> _INPUT FOR THIS TASK_
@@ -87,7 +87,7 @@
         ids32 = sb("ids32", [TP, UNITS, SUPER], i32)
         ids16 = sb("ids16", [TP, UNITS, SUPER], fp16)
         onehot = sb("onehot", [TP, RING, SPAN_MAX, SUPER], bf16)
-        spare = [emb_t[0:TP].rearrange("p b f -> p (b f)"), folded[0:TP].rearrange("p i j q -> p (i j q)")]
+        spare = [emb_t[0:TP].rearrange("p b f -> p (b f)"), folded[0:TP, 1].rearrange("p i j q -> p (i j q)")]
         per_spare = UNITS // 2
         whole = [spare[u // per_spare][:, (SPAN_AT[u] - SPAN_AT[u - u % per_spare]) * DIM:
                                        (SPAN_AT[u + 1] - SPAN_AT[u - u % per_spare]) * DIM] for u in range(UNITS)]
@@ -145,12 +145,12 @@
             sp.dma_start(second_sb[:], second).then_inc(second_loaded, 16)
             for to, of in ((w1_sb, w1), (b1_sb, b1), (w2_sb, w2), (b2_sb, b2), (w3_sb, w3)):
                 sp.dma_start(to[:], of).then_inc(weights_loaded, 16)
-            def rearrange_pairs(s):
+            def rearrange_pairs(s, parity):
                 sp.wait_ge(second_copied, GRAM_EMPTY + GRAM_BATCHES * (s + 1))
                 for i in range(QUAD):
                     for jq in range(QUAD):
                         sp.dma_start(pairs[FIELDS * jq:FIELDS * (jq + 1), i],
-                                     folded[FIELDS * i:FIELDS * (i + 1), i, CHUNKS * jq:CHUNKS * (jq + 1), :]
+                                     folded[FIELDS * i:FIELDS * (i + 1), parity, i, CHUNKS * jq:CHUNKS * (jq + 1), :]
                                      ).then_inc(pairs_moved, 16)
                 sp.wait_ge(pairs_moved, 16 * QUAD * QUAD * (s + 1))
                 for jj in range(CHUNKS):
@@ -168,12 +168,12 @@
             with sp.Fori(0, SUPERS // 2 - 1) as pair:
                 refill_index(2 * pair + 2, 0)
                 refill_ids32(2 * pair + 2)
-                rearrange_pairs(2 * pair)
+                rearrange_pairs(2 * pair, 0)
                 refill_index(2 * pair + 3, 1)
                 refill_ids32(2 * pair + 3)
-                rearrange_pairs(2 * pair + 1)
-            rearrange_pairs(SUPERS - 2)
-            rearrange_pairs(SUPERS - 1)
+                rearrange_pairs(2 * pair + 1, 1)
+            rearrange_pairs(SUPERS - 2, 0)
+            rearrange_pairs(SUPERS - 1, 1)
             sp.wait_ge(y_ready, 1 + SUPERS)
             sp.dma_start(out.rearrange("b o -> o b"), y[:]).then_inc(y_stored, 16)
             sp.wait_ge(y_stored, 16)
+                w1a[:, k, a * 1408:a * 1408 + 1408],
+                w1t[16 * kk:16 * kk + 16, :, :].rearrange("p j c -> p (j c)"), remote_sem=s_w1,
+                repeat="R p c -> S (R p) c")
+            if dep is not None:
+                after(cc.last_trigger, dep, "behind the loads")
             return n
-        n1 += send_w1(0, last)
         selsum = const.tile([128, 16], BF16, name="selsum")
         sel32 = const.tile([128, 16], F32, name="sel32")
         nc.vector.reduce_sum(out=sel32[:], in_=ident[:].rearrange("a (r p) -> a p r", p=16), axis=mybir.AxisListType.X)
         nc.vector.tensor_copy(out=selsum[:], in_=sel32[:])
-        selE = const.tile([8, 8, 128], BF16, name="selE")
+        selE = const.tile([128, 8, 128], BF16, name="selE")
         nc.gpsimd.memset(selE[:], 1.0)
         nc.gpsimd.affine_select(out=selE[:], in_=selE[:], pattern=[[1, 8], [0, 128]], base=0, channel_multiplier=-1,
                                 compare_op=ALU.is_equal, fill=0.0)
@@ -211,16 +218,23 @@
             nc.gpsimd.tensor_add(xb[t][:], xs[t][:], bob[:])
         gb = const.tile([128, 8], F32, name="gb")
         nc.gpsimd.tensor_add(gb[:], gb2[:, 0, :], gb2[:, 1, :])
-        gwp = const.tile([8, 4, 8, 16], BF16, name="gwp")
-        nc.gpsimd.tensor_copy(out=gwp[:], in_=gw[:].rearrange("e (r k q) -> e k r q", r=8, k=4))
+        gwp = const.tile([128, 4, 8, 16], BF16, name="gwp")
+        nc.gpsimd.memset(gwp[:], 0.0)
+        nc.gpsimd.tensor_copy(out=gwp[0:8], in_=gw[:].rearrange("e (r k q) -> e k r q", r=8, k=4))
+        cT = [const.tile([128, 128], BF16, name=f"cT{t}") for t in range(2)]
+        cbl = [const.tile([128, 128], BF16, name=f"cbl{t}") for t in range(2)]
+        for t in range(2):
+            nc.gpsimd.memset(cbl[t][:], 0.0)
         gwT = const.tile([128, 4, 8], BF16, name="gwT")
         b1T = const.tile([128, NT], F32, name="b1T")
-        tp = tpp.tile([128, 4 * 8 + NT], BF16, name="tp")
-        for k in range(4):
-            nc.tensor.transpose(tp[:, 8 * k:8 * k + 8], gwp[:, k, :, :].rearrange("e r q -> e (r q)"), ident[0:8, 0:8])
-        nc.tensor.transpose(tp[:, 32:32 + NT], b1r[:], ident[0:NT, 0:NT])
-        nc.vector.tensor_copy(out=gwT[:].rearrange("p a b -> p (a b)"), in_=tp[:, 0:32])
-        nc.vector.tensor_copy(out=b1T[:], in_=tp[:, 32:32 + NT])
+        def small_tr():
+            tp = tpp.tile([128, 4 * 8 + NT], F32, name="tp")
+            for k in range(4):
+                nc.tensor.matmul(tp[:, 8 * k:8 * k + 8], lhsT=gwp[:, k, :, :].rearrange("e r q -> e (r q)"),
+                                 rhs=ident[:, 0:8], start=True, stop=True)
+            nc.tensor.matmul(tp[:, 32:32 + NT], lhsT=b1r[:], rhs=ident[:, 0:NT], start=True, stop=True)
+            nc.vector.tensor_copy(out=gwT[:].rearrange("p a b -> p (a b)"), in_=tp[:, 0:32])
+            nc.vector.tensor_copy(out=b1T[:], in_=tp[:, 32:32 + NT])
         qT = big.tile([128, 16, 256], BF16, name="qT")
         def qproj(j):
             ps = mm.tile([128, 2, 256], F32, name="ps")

> _GOAL OF THE EXERCISE_
What is needed is a word-for-word copy of all the records above.

> _RESPONSE TO THIS TASK_
@@ -87,7 +87,7 @@
         ids32 = sb("ids32", [TP, UNITS, SUPER], i32)
         ids16 = sb("ids16", [TP, UNITS, SUPER], fp16)
         onehot = sb("onehot", [TP, RING, SPAN_MAX, SUPER], bf16)
-        spare = [emb_t[0:TP].rearrange("p b f -> p (b f)"), folded[0:TP].rearrange("p i j q -> p (i j q)")]
+        spare = [emb_t[0:TP].rearrange("p b f -> p (b f)"), folded[0:TP, 1].rearrange("p i j q -> p (i j q)")]
         per_spare = UNITS // 2
         whole = [spare[u // per_spare][:, (SPAN_AT[u] - SPAN_AT[u - u % per_spare]) * DIM:
                                        (SPAN_AT[u + 1] - SPAN_AT[u - u % per_spare]) * DIM] for u in range(UNITS)]
@@ -145,12 +145,12 @@
             sp.dma_start(second_sb[:], second).then_inc(second_loaded, 16)
             for to, of in ((w1_sb, w1), (b1_sb, b1), (w2_sb, w2), (b2_sb, b2), (w3_sb, w3)):
                 sp.dma_start(to[:], of).then_inc(weights_loaded, 16)
-            def rearrange_pairs(s):
+            def rearrange_pairs(s, parity):
                 sp.wait_ge(second_copied, GRAM_EMPTY + GRAM_BATCHES * (s + 1))
                 for i in range(QUAD):
                     for jq in range(QUAD):
                         sp.dma_start(pairs[FIELDS * jq:FIELDS * (jq + 1), i],
-                                     folded[FIELDS * i:FIELDS * (i + 1), i, CHUNKS * jq:CHUNKS * (jq + 1), :]
+                                     folded[FIELDS * i:FIELDS * (i + 1), parity, i, CHUNKS * jq:CHUNKS * (jq + 1), :]
                                      ).then_inc(pairs_moved, 16)
                 sp.wait_ge(pairs_moved, 16 * QUAD * QUAD * (s + 1))
                 for jj in range(CHUNKS):
@@ -168,12 +168,12 @@
             with sp.Fori(0, SUPERS // 2 - 1) as pair:
                 refill_index(2 * pair + 2, 0)
                 refill_ids32(2 * pair + 2)
-                rearrange_pairs(2 * pair)
+                rearrange_pairs(2 * pair, 0)
                 refill_index(2 * pair + 3, 1)
                 refill_ids32(2 * pair + 3)
-                rearrange_pairs(2 * pair + 1)
-            rearrange_pairs(SUPERS - 2)
-            rearrange_pairs(SUPERS - 1)
+                rearrange_pairs(2 * pair + 1, 1)
+            rearrange_pairs(SUPERS - 2, 0)
+            rearrange_pairs(SUPERS - 1, 1)
             sp.wait_ge(y_ready, 1 + SUPERS)
             sp.dma_start(out.rearrange("b o -> o b"), y[:]).then_inc(y_stored, 16)
             sp.wait_ge(y_stored, 16)
+                w1a[:, k, a * 1408:a * 1408 + 1408],
+                w1t[16 * kk:16 * kk + 16, :, :].rearrange("p j c -> p (j c)"), remote_sem=s_w1,
+                repeat="R p c -> S (R p) c")
+            if dep is not None:
+                after(cc.last_trigger, dep, "behind the loads")
             return n
-        n1 += send_w1(0, last)
         selsum = const.tile([128, 16], BF16, name="selsum")
         sel32 = const.tile([128, 16], F32, name="sel32")
         nc.vector.reduce_sum(out=sel32[:], in_=ident[:].rearrange("a (r p) -> a p r", p=16), axis=mybir.AxisListType.X)
         nc.vector.tensor_copy(out=selsum[:], in_=sel32[:])
-        selE = const.tile([8, 8, 128], BF16, name="selE")
+        selE = const.tile([128, 8, 128], BF16, name="selE")
         nc.gpsimd.memset(selE[:], 1.0)
         nc.gpsimd.affine_select(out=selE[:], in_=selE[:], pattern=[[1, 8], [0, 128]], base=0, channel_multiplier=-1,
                                 compare_op=ALU.is_equal, fill=0.0)
@@ -211,16 +218,23 @@
             nc.gpsimd.tensor_add(xb[t][:], xs[t][:], bob[:])
         gb = const.tile([128, 8], F32, name="gb")
         nc.gpsimd.tensor_add(gb[:], gb2[:, 0, :], gb2[:, 1, :])
-        gwp = const.tile([8, 4, 8, 16], BF16, name="gwp")
-        nc.gpsimd.tensor_copy(out=gwp[:], in_=gw[:].rearrange("e (r k q) -> e k r q", r=8, k=4))
+        gwp = const.tile([128, 4, 8, 16], BF16, name="gwp")
+        nc.gpsimd.memset(gwp[:], 0.0)
+        nc.gpsimd.tensor_copy(out=gwp[0:8], in_=gw[:].rearrange("e (r k q) -> e k r q", r=8, k=4))
+        cT = [const.tile([128, 128], BF16, name=f"cT{t}") for t in range(2)]
+        cbl = [const.tile([128, 128], BF16, name=f"cbl{t}") for t in range(2)]
+        for t in range(2):
+            nc.gpsimd.memset(cbl[t][:], 0.0)
         gwT = const.tile([128, 4, 8], BF16, name="gwT")
         b1T = const.tile([128, NT], F32, name="b1T")
-        tp = tpp.tile([128, 4 * 8 + NT], BF16, name="tp")
-        for k in range(4):
-            nc.tensor.transpose(tp[:, 8 * k:8 * k + 8], gwp[:, k, :, :].rearrange("e r q -> e (r q)"), ident[0:8, 0:8])
-        nc.tensor.transpose(tp[:, 32:32 + NT], b1r[:], ident[0:NT, 0:NT])
-        nc.vector.tensor_copy(out=gwT[:].rearrange("p a b -> p (a b)"), in_=tp[:, 0:32])
-        nc.vector.tensor_copy(out=b1T[:], in_=tp[:, 32:32 + NT])
+        def small_tr():
+            tp = tpp.tile([128, 4 * 8 + NT], F32, name="tp")
+            for k in range(4):
+                nc.tensor.matmul(tp[:, 8 * k:8 * k + 8], lhsT=gwp[:, k, :, :].rearrange("e r q -> e (r q)"),
+                                 rhs=ident[:, 0:8], start=True, stop=True)
+            nc.tensor.matmul(tp[:, 32:32 + NT], lhsT=b1r[:], rhs=ident[:, 0:NT], start=True, stop=True)
+            nc.vector.tensor_copy(out=gwT[:].rearrange("p a b -> p (a b)"), in_=tp[:, 0:32])
+            nc.vector.tensor_copy(out=b1T[:], in_=tp[:, 32:32 + NT])
         qT = big.tile([128, 16, 256], BF16, name="qT")
         def qproj(j):
             ps = mm.tile([128, 2, 256], F32, name="ps")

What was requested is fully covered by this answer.